A deep learning solution designed during the AI4Good hackathon, for the Meza-OCR-Challenge.
The model parses images of hand-written notes composed of digits and a constrained set of punctuations/symbols (comma, dot and minus sign) to text.
The model is basically a resnet stacked on top of a seq2seq model. The idea of using this neural architecture is simple:
- First, use CNN to extract local features to identify singular digits.
- Then, use seq2seq to combine those local features sequentially for the translation part. Before having known there is something called CTC loss, we had realized that a naive mapping of the feature maps to a translation may not align well. Therefore, we kindof relied on the attention mechanism in seq2seq model to compensate for the order information.
The resnet does 3 times down-sampling, and the final features map is flattened into a 1-dimensional representation of the images.

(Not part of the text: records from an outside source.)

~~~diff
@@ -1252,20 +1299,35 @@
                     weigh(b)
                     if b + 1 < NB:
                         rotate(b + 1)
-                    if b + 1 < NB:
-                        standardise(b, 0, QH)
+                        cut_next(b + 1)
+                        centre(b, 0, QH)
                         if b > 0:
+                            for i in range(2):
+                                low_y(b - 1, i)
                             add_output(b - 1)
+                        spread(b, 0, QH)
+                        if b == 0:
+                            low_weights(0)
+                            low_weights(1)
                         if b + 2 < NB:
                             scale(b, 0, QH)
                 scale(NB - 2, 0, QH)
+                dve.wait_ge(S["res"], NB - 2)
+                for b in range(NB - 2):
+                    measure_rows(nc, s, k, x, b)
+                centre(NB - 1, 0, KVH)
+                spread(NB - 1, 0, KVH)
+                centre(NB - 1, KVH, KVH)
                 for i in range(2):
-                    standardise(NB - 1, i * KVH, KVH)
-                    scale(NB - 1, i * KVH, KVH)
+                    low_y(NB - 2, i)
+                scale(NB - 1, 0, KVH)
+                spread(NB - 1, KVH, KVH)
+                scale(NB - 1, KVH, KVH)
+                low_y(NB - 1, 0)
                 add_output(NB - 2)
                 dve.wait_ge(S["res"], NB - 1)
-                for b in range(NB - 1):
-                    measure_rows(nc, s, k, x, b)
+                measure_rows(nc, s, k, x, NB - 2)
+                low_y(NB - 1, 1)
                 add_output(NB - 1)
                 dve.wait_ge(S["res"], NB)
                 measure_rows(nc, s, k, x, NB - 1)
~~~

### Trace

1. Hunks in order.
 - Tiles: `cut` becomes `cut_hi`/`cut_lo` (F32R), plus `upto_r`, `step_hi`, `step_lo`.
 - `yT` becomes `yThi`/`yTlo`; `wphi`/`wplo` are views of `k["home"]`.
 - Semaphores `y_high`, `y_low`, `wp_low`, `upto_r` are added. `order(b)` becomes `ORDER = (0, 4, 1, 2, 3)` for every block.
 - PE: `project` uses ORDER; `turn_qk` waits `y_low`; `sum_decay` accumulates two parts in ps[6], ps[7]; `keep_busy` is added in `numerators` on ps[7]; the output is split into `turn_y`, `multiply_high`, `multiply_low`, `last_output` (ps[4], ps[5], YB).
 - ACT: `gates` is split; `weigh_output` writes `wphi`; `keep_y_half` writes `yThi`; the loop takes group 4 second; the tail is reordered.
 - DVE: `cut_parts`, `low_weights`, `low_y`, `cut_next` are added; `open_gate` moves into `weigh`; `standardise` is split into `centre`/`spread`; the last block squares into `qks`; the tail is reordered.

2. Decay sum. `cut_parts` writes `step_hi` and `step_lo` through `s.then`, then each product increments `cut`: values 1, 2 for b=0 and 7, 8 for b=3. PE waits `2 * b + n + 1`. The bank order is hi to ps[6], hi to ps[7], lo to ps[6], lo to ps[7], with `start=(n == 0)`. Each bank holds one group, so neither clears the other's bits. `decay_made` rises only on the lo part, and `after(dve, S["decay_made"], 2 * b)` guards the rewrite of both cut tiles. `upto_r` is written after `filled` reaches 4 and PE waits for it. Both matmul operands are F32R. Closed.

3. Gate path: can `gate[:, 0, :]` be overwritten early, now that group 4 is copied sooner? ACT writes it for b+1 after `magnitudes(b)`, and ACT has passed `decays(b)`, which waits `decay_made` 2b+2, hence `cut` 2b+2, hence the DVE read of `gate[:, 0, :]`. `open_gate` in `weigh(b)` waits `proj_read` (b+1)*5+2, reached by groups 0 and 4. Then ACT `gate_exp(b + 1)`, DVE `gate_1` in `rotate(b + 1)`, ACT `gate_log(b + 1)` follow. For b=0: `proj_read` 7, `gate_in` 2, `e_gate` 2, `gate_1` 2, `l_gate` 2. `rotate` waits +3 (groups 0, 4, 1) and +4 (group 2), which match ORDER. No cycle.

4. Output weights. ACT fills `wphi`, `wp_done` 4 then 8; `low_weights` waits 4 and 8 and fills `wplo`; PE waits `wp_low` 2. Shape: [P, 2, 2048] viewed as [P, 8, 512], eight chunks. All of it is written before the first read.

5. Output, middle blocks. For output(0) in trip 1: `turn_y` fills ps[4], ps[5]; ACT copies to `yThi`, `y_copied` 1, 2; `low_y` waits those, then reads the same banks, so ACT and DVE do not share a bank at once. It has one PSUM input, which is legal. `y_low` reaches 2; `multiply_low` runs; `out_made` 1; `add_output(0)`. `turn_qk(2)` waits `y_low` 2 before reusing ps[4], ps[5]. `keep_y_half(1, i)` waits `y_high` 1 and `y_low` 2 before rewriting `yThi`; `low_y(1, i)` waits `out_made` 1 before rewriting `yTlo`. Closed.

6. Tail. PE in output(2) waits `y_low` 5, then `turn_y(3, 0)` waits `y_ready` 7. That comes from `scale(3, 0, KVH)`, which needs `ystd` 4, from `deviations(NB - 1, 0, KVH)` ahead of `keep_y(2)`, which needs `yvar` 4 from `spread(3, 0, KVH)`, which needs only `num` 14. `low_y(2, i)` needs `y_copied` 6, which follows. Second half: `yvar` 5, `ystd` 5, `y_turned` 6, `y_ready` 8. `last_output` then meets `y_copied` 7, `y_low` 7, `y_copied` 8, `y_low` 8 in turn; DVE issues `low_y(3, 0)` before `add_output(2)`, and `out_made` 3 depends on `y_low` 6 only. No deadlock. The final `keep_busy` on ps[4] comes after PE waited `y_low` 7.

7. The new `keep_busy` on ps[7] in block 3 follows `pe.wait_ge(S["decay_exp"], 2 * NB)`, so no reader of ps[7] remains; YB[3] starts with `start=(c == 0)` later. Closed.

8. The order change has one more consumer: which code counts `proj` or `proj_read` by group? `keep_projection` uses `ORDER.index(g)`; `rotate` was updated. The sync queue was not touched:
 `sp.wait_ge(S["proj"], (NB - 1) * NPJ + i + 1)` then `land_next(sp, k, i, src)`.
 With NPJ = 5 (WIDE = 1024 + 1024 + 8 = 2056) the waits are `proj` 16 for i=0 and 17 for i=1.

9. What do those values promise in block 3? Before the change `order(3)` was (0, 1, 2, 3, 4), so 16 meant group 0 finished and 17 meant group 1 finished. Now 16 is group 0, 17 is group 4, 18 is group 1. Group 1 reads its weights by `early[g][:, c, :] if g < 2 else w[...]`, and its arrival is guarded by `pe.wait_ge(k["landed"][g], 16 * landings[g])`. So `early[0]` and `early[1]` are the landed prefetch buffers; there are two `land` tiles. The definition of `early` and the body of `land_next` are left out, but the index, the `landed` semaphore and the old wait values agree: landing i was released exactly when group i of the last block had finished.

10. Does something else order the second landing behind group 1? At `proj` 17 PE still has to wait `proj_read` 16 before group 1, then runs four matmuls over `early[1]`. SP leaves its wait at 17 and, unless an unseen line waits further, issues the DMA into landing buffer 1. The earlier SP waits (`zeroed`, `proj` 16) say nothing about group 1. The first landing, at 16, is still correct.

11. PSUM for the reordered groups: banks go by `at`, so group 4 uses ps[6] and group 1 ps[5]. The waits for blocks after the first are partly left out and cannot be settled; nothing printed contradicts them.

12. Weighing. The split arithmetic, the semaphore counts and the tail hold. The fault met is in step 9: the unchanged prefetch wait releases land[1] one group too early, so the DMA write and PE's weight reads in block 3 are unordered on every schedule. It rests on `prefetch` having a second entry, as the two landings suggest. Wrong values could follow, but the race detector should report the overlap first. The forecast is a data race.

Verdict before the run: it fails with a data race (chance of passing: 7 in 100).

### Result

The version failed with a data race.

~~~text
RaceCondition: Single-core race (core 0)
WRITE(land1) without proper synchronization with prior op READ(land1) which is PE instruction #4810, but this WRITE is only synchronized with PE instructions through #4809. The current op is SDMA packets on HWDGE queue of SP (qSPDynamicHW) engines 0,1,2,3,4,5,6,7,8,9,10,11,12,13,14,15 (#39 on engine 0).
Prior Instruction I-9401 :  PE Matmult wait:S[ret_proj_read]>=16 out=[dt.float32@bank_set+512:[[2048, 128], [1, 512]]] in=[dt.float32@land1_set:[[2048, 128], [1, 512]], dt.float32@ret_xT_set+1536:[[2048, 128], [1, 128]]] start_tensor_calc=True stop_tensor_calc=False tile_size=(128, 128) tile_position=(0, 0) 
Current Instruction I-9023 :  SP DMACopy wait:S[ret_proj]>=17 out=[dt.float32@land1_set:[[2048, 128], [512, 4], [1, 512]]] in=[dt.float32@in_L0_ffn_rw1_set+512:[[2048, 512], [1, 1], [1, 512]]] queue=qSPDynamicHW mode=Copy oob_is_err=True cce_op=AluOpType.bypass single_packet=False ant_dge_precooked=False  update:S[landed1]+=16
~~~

The seq2seq model uses attention on the flattened image feature maps. Beam search can be applied optionally at the inference stage.
The general pipeline only has limited efficacy, perhaps due to the limited amount of data, or the limitation imposed by the selection of neural architectures or hyperparams.
Updates: We can achieve 81% as of this point...
We investigated a little bit of image data proprocessing, i.e. segmentation and augmentation.
Image augmentation, which is simply converting images to grey-scale, has added a lot of benefits. Segmentation on the other hand didn't go very well...
- jupyter notebook is a great tool for visualization and demonstration.
- It's important to do sanity checks, especially to check the data preprocessing pipeline.